After a short recovery, he and the newly replenished 82nd entered the Ardennes Forest area in November in what would later famously become the Battle of the Bulge. Here, on Dec. 20, near a town called Cheneux, Mr. Wolfe was pinned down from heavy fire and was struck in the back of the head by shrapnel from a large German machine gun.

Rendered partially paralyzed on his left side, the private dragged himself out of his trench to try and reach medical treatment. From out of nowhere he said, an unknown guardian angel grabbed him and carried the severely injured soldier back to the aid station where a Bronze Star, another Purple Heart, and a five-month hospital stay that included the insertion of a steel plate in the back of his head, awaited.

"I never knew the guy's name," Mr. Wolfe said.

It would be nearly 38 years until his savior was finally revealed. When Pat Wolfe overheard a conversation between two members at an 82nd reunion in Philadelphia in 1982, she began asking questions and became immediately excited when she learned that the man standing before her, Ian "Red" McKee, was her husband's very rescuer.

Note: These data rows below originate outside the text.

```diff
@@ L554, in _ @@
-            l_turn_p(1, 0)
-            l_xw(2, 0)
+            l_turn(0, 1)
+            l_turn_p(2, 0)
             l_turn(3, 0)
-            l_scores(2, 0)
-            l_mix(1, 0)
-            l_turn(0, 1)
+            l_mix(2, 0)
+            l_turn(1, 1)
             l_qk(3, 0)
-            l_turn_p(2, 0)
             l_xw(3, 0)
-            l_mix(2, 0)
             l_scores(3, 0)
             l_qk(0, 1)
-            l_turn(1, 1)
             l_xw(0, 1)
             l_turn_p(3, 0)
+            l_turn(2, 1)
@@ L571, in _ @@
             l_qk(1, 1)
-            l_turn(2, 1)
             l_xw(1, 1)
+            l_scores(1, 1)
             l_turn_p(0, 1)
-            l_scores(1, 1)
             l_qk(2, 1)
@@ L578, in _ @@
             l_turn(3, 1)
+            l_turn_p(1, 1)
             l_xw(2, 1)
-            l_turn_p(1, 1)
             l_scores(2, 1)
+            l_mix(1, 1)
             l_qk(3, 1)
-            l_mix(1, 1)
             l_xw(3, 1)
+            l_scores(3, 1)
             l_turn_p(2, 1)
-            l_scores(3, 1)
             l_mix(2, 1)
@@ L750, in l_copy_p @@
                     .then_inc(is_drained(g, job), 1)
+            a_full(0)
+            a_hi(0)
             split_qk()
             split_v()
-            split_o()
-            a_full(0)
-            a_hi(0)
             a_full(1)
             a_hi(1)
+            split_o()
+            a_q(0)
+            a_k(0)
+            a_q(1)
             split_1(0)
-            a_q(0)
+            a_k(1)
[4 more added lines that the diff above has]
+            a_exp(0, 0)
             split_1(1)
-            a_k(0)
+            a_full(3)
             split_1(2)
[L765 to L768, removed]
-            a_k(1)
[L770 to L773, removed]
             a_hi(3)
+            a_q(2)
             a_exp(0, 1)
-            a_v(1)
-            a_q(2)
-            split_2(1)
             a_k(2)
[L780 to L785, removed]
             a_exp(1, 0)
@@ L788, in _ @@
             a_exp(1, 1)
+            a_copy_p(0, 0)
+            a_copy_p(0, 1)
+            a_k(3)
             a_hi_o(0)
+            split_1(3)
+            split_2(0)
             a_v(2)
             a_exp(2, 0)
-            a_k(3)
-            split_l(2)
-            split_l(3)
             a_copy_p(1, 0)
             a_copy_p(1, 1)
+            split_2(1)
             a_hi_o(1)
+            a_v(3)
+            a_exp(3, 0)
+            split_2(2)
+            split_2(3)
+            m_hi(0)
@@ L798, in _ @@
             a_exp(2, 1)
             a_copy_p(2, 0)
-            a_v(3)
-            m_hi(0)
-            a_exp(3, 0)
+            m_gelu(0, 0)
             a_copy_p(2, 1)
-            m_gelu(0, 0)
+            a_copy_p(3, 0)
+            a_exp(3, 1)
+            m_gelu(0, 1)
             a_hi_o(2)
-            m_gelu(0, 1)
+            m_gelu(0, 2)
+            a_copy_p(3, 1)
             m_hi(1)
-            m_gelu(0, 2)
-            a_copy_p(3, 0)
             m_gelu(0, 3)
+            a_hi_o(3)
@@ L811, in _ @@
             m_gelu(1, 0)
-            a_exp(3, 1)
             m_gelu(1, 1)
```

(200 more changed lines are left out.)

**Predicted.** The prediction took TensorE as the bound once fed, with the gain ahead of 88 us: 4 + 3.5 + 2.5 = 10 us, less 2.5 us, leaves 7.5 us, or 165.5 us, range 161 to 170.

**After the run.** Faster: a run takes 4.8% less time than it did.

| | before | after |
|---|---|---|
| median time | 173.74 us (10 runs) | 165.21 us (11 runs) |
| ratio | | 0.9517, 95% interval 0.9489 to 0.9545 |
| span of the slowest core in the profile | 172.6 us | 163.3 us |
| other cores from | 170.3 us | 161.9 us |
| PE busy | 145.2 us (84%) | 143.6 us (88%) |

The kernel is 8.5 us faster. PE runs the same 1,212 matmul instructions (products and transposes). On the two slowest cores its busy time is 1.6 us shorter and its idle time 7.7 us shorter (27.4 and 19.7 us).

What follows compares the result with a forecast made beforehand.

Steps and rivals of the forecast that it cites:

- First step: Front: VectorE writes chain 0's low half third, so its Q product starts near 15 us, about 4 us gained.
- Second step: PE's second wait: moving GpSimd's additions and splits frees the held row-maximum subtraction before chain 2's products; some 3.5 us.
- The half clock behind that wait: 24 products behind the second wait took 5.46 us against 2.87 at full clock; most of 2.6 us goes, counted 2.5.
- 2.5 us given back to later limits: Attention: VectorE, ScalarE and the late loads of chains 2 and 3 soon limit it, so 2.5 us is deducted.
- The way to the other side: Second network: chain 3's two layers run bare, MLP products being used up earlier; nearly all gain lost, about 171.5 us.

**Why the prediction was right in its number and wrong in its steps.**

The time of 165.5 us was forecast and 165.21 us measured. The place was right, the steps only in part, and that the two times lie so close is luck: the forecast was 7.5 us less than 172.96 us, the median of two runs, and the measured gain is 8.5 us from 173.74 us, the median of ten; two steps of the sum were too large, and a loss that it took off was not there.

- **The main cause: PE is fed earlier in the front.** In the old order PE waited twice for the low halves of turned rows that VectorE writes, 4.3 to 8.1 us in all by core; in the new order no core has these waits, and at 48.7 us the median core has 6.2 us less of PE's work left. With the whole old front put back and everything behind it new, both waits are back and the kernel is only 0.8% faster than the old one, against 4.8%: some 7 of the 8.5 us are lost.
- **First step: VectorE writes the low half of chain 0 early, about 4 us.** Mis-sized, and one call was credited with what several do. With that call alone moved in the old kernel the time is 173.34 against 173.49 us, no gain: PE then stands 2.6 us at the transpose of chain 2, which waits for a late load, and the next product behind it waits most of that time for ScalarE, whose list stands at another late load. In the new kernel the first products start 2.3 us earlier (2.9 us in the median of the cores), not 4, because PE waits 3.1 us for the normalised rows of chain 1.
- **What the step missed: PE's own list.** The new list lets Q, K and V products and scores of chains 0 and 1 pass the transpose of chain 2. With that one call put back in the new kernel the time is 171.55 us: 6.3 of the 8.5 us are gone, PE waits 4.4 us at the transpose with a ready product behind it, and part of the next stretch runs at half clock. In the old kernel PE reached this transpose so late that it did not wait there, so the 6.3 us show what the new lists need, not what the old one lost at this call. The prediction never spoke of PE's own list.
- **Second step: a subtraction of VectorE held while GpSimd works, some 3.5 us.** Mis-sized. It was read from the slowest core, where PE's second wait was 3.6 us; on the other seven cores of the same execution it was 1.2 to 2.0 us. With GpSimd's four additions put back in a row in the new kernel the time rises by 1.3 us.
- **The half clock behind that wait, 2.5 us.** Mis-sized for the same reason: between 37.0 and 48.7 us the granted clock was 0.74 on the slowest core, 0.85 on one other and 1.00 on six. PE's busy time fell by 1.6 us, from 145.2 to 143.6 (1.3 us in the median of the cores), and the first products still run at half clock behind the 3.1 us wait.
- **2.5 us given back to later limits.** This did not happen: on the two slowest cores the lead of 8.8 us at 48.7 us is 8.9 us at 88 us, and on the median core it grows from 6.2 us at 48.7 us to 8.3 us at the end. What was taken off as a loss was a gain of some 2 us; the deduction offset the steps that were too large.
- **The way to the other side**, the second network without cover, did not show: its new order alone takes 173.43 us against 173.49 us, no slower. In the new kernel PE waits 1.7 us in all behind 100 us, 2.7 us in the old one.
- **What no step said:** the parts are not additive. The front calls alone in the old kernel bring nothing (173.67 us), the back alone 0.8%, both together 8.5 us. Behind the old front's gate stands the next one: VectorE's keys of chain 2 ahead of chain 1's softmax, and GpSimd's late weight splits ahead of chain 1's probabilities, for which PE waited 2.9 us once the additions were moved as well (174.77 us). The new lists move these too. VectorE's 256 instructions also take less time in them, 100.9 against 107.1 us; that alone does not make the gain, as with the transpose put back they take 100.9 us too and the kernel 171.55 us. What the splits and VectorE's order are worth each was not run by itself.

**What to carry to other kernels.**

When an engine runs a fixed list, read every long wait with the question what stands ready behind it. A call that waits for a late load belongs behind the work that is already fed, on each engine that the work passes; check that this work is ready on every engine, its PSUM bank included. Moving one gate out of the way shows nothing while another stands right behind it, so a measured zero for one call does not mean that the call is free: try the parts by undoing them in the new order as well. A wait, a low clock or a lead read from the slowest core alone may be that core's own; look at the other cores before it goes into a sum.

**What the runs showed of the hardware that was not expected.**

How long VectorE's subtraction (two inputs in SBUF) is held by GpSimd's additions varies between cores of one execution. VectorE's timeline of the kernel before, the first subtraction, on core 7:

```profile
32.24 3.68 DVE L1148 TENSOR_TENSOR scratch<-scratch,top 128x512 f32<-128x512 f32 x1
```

"I just hugged him for the longest time, and the first thing he said was, 'He's not going to want to hug me too is he?' " Pat Wolfe laughed.

Now, years later, and after another different but special reunion in Holland in 1982 (alas, his helpers there remain unknown), Hubert Wolfe said that despite what he had gone through, it was a rewarding yet difficult experience to be a part of.

"Whenever I wear my 82nd cap, people come up than thank me, which sometimes is overwhelming," Mr. Wolfe said choking back tears. "Because they can appreciate how difficult it was seeing and doing what I did. But I don't dwell on it. I am proud of what I did, but not particularly proud of taking lives."